With a name like Midas, it should come as no surprise that the fund Tom Winmill runs is bullish on gold. After all, it was mythical King Midas of the ancient Greek city of Phrygia who had the Midas touch, the uncanny ability to turn everything he laid his hand on into gold.
Yet, he is no gold bug, asserts Winmill the moment we settle down to lunch at Papoo's, a family-owned Italian eatery in the Financial District, and order piping-hot pasta fagioli soup. At least, not a typical gold bug.
"Midas is primarily focused on capital appreciation," he says. "Gold as an asset does not provide capital appreciation. It provides capital preservation."
Now, however, is an environment in which capital preservation is called for, and Winmill is one of a growing number of financial advisors, fund managers and individual investors around the world who believe that gold will do extremely well over the next several years. But unlike most of those investors, Winmill's trust in gold is not of recent vintage and was not inspired by the turmoil in financial markets in the final quarter of 2008. Recent market events only confirmed Winmill's long-standing beliefs. Winmill starts explaining his worldview by pointing to the size of U.S. government debt. The $10 trillion headline figure may be large, but it is manageable since it accounts for around two-thirds of U.S. GDP. But this is only the tip of the debt iceberg. The federal government is much like the Detroit Big Three automakers, whose main problem pushing them into bankruptcy is their unfunded pension and medical liabilities to former employees. The true amount the U.S. government owes, if Social Security and Medicare obligations are taken into account, is around $56 trillion. That's more like four times the size of the U.S. economy.
"Our generation is paying more into the system than the current crop of retirees is taking out," explains Winmill. "But that will change when baby boomers begin to retire en masse and present their IOUs to the government."
There are three ways of dealing with the problem. One is to repudiate these obligations; another is to raise taxes. Neither is politically palatable, even though Winmill doesn't exclude the possibility of substantial tax increases in nearby years. Still, the more likely solution to this problem would be printing more money and running higher inflation while keeping Social Security and Medicare payments fixed. Inflation running at 6 percent to 8 percent annually for several years will reduce the size of government obligations considerably. Winmill doesn't hazard a guess when the current period of deflation comes to an end, but when it does, he envisions inflation coming back with a vengeance.
Alternative Currency
Unlike other gold bugs, Winmill doesn't believe gold is a reliable hedge against inflation or a proxy for the prices of base metals and other commodities. For him, gold has one function only, namely as an alternative currency. By itself, inflation is not going to push gold prices higher, he maintains. Nor is his outlook for other metals in any way bullish — including not only base metals but precious metals, as well, even though silver and platinum prices are often expected to move in the same direction as gold prices.

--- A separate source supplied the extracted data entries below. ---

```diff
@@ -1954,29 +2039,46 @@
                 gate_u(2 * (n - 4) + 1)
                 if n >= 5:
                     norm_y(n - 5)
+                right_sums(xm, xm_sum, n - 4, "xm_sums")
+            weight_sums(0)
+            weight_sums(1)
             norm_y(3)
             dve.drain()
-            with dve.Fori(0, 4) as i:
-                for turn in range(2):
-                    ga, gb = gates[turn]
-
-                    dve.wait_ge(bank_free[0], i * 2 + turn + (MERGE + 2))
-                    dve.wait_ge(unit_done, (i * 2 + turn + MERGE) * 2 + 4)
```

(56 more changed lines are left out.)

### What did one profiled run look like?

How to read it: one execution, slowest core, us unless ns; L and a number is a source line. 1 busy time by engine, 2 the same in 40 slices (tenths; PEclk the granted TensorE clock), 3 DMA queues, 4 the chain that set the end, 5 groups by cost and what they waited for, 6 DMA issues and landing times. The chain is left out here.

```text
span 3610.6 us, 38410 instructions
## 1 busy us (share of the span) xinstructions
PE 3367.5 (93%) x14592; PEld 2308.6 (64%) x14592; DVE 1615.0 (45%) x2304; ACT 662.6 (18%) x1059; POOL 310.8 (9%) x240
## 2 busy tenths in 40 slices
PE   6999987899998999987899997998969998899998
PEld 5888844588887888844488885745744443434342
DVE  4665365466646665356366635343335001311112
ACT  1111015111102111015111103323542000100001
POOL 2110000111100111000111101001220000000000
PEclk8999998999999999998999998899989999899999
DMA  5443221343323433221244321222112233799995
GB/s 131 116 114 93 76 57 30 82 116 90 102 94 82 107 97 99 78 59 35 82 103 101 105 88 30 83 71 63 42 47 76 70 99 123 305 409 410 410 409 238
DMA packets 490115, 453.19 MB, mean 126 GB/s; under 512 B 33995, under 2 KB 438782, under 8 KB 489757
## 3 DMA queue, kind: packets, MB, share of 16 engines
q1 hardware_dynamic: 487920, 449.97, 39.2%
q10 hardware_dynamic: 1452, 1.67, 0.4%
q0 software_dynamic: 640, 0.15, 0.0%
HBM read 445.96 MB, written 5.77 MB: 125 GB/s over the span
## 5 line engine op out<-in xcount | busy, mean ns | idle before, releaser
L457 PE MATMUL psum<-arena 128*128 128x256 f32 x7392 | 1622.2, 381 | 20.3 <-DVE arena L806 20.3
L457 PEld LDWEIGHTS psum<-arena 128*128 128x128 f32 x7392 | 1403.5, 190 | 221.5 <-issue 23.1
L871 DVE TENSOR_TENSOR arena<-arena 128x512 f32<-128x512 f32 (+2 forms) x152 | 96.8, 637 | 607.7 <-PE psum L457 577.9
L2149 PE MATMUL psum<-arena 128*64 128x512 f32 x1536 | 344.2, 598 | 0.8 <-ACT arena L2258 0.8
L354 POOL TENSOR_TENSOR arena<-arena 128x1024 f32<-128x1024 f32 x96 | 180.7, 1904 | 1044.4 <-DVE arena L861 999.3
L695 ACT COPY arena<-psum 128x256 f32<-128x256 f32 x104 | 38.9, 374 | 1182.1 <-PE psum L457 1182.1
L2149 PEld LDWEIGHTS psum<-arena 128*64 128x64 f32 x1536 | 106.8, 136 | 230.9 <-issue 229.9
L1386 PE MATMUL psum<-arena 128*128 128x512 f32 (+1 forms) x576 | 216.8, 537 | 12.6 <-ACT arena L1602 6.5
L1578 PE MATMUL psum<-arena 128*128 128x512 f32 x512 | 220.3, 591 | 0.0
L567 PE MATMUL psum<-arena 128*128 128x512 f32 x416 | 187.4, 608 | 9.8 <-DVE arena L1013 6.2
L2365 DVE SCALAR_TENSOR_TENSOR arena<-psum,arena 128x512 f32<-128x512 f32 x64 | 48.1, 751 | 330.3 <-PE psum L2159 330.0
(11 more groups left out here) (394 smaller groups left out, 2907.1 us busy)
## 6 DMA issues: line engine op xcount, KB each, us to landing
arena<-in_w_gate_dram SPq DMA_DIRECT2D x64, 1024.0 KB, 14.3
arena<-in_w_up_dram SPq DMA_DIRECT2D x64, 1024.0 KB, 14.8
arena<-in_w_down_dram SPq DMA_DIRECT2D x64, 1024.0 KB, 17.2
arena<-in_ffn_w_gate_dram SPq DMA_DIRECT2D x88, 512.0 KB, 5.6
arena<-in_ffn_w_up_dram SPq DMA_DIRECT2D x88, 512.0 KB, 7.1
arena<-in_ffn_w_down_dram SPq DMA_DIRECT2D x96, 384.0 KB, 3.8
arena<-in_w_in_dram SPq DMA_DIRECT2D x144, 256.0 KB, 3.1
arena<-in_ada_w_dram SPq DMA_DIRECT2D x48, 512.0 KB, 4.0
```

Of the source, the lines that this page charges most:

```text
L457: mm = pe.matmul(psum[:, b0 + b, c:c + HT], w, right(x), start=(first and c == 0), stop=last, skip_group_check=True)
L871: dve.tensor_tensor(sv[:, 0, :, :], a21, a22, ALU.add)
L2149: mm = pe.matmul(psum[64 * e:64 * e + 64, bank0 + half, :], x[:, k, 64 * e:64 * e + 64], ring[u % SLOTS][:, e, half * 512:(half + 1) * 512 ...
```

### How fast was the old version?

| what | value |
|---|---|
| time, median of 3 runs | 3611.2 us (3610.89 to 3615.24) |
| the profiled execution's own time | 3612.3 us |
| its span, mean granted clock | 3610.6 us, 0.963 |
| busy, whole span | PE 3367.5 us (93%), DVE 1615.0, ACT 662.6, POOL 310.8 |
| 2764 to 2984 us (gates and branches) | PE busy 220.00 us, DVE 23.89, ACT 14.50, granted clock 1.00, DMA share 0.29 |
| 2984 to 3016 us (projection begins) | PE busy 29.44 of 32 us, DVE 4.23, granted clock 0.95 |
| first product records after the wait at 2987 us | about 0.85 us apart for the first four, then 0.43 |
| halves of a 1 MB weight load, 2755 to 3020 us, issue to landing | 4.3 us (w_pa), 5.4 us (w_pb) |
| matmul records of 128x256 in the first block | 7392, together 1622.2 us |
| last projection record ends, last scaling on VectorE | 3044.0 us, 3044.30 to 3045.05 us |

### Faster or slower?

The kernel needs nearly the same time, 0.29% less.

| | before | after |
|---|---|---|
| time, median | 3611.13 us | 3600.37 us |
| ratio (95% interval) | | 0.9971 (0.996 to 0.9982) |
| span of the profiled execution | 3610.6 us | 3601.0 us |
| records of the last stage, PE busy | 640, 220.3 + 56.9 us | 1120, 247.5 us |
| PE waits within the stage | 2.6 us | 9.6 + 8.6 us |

"Investment demand is the main factor driving gold prices, since demand from jewelers, the only significant users of gold, is extremely elastic," he explains.
There was a strong increase in investment demand for gold bars in the final months of 2008, Winmill observes, even though we have seen declining inflation and sharp price declines in most commodity markets. This confirms his point that gold is primarily an alternative to the U.S. dollar. Gold prices declined in mid-2008, when the dollar rose across the board, and started to move higher once again at the end of the year, when the greenback recovered from another bout of weakness.